MANOKWARI, cahayapapua.id- Polda Papua Barat menjadi pilot project nasional dalam penerapan kebijakan manajemen risiko di lingkungan Polri. Dalam pelaksanaan program tersebut, BPKP Perwakilan Papua Barat dipercaya memberikan pendampingan mulai dari sosialisasi, bimbingan teknis, hingga pendampingan intensif guna mendukung penyempurnaan draf Peraturan Kapolri (Perkap) tentang manajemen risiko.
Kepala Perwakilan BPKP Papua Barat, Eko Heri Winarno, menyampaikan bahwa penunjukan Polda Papua Barat sebagai pilot project merupakan sebuah kehormatan besar sekaligus bentuk kepercayaan dari pimpinan Polri kepada BPKP di daerah.
“Sebenarnya ini suatu kehormatan besar, khususnya kami di BPKP Provinsi Papua Barat karena sudah menerima kepercayaan untuk memberikan pendampingan. Kita mulai dari hari ini dengan sosialisasi, kemudian nanti lanjut dengan bimbingan teknis dan pendampingan, mungkin selama satu bulan,” ujar Eko kepada media usai pembukaan Sosialisasi Manajemen Risiko di Polda Papua Barat, Kamis (29/1/2025).
Ia menjelaskan, pendampingan tersebut ditargetkan mampu menghasilkan rekomendasi Peraturan Kapolri (Perkap) tentang manajemen risiko sesuai dengan arahan Kapolri, sehingga sebelum Lebaran Perkap tersebut sudah direkomendasikan.
Menurut Eko, tujuan utama pelaksanaan piloting ini adalah memberikan masukan terhadap rancangan Perkap manajemen risiko. Ia menyebutkan bahwa BPKP bersama jajaran Polri telah melalui proses panjang dalam menyampaikan masukan kepada pimpinan Polri di tingkat pusat.
“Tujuan dari piloting ini yang pertama adalah memberikan masukan terhadap rancangan Perkap, karena kita sudah berproses memberikan masukan-masukan kepada pimpinan Kapolri di pusat,” jelasnya.
Ia berharap kebijakan penerapan manajemen risiko di lingkungan Polri melalui pilot project di Polda Papua Barat dapat berjalan secara efektif dan mencapai tujuan yang telah ditetapkan.
Lebih lanjut, Eko menerangkan bahwa manajemen risiko merupakan alat penting bagi instansi pemerintah dalam mengawal pencapaian tujuan organisasi.
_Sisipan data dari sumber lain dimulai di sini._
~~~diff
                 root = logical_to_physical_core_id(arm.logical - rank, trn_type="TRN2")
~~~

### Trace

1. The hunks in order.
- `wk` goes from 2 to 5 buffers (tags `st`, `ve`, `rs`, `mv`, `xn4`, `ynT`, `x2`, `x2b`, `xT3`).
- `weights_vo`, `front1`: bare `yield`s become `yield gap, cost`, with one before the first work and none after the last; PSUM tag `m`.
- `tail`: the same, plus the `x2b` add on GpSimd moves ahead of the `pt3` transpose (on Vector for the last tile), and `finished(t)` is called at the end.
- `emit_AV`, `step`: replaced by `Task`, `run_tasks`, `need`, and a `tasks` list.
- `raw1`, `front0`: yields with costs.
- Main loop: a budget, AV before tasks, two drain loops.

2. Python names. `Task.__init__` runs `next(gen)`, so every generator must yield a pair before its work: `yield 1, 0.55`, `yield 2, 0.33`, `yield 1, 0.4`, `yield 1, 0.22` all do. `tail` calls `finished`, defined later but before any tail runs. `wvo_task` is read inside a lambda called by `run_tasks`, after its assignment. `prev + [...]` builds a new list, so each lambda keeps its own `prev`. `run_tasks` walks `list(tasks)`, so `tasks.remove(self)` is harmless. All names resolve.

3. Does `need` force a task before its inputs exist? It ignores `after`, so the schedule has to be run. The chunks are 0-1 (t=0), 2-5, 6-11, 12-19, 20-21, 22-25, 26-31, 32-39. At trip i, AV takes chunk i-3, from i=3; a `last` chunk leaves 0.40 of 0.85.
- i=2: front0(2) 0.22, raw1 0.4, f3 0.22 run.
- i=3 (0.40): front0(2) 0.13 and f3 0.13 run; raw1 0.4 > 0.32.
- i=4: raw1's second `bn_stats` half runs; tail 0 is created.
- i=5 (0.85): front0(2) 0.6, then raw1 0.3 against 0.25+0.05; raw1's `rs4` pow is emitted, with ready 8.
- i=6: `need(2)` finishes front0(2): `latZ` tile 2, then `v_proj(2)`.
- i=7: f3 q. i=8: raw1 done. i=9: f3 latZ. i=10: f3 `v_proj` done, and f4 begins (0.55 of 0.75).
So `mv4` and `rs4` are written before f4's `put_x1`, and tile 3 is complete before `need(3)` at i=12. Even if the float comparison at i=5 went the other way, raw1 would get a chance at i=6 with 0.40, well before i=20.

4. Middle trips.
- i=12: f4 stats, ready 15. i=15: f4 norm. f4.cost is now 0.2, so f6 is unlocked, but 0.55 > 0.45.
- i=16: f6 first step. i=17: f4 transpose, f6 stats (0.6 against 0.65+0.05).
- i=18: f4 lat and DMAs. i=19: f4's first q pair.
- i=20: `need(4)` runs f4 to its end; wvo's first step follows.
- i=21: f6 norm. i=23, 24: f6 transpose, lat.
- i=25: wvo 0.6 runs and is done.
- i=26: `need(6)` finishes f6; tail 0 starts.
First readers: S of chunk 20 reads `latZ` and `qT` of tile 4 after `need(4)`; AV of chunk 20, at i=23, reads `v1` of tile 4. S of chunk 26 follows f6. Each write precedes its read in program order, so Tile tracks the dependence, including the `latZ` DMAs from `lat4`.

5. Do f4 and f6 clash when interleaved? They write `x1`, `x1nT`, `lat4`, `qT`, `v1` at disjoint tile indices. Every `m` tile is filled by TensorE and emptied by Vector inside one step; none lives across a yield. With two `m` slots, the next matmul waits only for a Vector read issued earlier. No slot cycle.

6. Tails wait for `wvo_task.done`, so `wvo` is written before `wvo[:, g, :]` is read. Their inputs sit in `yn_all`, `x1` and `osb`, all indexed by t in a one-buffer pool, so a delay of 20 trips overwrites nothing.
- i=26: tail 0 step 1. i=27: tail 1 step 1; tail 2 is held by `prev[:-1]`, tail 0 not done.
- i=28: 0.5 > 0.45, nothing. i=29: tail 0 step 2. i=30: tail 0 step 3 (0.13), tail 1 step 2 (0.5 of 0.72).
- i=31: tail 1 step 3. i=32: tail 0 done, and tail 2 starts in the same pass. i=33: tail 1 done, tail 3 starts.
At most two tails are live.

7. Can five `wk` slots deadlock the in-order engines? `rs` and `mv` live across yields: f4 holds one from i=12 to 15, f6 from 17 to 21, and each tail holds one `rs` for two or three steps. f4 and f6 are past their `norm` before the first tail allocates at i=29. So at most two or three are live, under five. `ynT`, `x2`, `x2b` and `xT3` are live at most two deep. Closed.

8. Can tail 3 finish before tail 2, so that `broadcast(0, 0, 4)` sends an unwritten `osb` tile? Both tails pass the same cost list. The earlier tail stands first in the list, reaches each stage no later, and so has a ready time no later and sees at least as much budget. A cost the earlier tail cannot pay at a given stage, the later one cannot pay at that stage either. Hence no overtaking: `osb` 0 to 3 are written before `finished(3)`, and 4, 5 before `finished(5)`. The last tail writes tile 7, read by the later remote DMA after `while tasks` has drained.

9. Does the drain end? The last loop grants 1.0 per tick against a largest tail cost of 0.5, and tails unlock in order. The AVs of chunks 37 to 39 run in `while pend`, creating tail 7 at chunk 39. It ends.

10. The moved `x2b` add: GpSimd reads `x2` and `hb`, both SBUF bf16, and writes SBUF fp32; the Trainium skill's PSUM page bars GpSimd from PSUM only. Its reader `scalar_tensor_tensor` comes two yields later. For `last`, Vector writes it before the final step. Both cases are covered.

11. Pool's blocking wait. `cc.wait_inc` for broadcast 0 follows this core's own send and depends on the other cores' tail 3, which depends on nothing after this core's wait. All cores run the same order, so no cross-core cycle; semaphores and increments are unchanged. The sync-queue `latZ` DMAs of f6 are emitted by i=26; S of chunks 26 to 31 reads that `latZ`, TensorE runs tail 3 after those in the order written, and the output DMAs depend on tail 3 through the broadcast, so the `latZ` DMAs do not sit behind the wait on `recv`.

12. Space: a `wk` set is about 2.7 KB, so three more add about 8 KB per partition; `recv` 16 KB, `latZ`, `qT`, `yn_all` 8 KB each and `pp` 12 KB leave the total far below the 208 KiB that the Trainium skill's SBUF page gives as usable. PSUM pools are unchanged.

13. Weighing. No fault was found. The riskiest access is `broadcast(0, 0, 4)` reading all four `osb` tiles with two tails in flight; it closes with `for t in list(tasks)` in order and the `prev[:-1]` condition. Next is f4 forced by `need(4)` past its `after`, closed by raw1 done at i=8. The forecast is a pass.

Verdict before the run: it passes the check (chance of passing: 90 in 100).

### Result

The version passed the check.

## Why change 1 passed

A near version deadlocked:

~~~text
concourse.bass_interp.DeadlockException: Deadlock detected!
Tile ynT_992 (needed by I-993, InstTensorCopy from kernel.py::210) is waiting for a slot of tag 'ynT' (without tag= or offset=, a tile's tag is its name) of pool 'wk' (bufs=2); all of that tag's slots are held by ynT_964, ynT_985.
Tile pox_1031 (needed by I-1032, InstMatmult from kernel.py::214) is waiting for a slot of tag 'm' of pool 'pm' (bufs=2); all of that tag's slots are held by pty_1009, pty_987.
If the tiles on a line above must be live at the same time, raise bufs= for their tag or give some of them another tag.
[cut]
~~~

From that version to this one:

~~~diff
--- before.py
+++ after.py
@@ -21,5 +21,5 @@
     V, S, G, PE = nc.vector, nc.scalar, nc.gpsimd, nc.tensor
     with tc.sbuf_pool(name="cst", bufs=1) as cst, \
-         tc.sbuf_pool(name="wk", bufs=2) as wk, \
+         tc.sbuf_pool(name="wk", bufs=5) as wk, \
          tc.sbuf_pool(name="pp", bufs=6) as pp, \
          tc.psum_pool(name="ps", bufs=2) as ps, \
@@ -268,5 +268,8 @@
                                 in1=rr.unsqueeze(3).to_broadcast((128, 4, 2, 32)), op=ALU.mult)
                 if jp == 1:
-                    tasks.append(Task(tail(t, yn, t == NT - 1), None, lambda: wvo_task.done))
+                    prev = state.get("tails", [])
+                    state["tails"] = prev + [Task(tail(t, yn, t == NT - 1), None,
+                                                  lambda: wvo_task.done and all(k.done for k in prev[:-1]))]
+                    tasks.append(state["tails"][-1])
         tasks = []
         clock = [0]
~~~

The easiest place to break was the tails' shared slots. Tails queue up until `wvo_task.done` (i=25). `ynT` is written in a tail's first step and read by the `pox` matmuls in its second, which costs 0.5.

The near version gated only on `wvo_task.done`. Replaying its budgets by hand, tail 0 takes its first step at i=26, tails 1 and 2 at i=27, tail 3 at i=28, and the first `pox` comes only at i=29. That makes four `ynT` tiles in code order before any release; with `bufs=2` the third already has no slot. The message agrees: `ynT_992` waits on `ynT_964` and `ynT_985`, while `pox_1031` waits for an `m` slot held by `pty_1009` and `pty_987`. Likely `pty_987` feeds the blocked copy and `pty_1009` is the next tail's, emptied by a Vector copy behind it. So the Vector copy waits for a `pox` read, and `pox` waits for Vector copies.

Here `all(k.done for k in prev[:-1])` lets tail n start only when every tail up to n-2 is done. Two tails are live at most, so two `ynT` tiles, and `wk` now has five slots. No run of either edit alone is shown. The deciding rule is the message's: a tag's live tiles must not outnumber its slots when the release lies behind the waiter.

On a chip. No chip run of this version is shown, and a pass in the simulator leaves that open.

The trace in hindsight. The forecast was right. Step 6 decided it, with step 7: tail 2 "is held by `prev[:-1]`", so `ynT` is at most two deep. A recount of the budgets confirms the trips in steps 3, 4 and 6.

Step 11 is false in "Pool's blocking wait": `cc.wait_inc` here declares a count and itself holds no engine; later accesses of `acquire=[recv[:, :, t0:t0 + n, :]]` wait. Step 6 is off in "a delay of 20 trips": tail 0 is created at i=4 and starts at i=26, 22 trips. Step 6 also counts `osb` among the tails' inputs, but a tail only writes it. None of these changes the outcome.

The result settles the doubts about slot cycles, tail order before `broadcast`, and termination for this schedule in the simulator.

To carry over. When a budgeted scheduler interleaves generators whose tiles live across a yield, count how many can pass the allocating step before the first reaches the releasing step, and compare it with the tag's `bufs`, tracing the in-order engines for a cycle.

Setiap instansi, termasuk Polri dan BPKP, memiliki tujuan yang tertuang dalam rencana strategis masing-masing.
“Sebenarnya manajemen risiko ini adalah alat bagi instansi pemerintah, khususnya untuk mengawal pencapaian tujuannya masing-masing. Kalau saya lihat, pencapaian tujuan itu memiliki rentang masing-masing, Polri punya, kementerian punya, BPKP juga punya, “paparnya.
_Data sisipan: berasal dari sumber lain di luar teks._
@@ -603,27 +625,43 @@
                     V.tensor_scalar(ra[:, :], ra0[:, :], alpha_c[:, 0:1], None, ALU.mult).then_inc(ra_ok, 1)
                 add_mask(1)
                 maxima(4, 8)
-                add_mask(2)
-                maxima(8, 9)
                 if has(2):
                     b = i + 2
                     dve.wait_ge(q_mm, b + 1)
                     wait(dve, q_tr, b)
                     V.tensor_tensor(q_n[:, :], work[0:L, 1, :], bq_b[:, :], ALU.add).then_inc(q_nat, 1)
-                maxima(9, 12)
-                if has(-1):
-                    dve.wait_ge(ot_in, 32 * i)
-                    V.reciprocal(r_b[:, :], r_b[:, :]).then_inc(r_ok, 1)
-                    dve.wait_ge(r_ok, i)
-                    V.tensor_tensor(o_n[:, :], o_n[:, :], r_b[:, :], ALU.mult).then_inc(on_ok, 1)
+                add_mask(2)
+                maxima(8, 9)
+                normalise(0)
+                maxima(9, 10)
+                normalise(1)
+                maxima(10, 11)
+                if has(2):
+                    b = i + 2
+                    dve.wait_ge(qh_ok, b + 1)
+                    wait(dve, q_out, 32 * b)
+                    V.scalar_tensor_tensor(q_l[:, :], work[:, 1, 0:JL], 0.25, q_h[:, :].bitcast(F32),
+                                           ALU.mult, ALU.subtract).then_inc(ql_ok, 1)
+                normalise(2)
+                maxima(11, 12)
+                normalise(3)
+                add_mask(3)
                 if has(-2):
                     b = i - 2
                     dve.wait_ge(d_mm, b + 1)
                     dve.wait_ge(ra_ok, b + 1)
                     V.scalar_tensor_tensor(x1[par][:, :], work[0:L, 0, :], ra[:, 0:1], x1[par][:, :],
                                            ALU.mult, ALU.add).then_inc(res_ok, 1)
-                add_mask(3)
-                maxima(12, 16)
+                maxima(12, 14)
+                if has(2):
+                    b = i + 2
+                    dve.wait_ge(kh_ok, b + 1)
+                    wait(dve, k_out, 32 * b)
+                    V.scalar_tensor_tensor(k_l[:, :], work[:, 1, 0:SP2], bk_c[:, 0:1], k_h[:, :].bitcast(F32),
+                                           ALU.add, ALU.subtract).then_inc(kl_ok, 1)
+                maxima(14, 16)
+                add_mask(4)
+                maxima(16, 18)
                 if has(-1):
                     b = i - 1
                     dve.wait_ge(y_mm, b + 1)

Ia menegaskan bahwa dalam proses pencapaian tujuan tersebut, risiko tidak dapat dihindari dan harus dikelola secara sistematis agar tidak menghambat kinerja organisasi.
“Di dalam mencapai tujuan itu pasti ada risiko-risiko yang akan menghambat. Manajemen risiko itu mengawal agar risiko itu tidak terjadi, kalaupun terjadi, masih berada di bawah selera risiko yang bisa diterima,” tambahnya.
Eko menambahkan bahwa secara teknis, penerapan manajemen risiko akan dibahas lebih rinci dalam tahapan bimbingan teknis dan pendampingan yang akan dilaksanakan selanjutnya.
Sementara itu, Wakapolda Papua Barat Brigjen Pol. Sulastiana, menyampaikan harapannya agar kesempatan piloting ini dapat dimanfaatkan secara optimal oleh seluruh jajaran Polda Papua Barat.
Ia menekankan bahwa selama proses piloting berlangsung, Polda Papua Barat diharapkan dapat memberikan kontribusi nyata berupa masukan kepada tim pusat dalam rangka penyempurnaan draf Perkap terkait manajemen resiko.
Menurutnya, Perkap tersebut merupakan tindak lanjut dari Peraturan Presiden Nomor 39 Tahun 2023 tentang Manajemen Risiko Pembangunan Nasional, yang juga telah diterapkan di berbagai kementerian dan lembaga.
“Seperti di berbagai K/L lainnya, kita berharap bahwa penerapan kebijakan manajemen risiko di Polda Papua Barat ini bisa berjalan dan bisa mendorong kinerja Polda Papua Barat dalam pemeliharaan keamanan dan ketertiban masyarakat,” pungkasnya.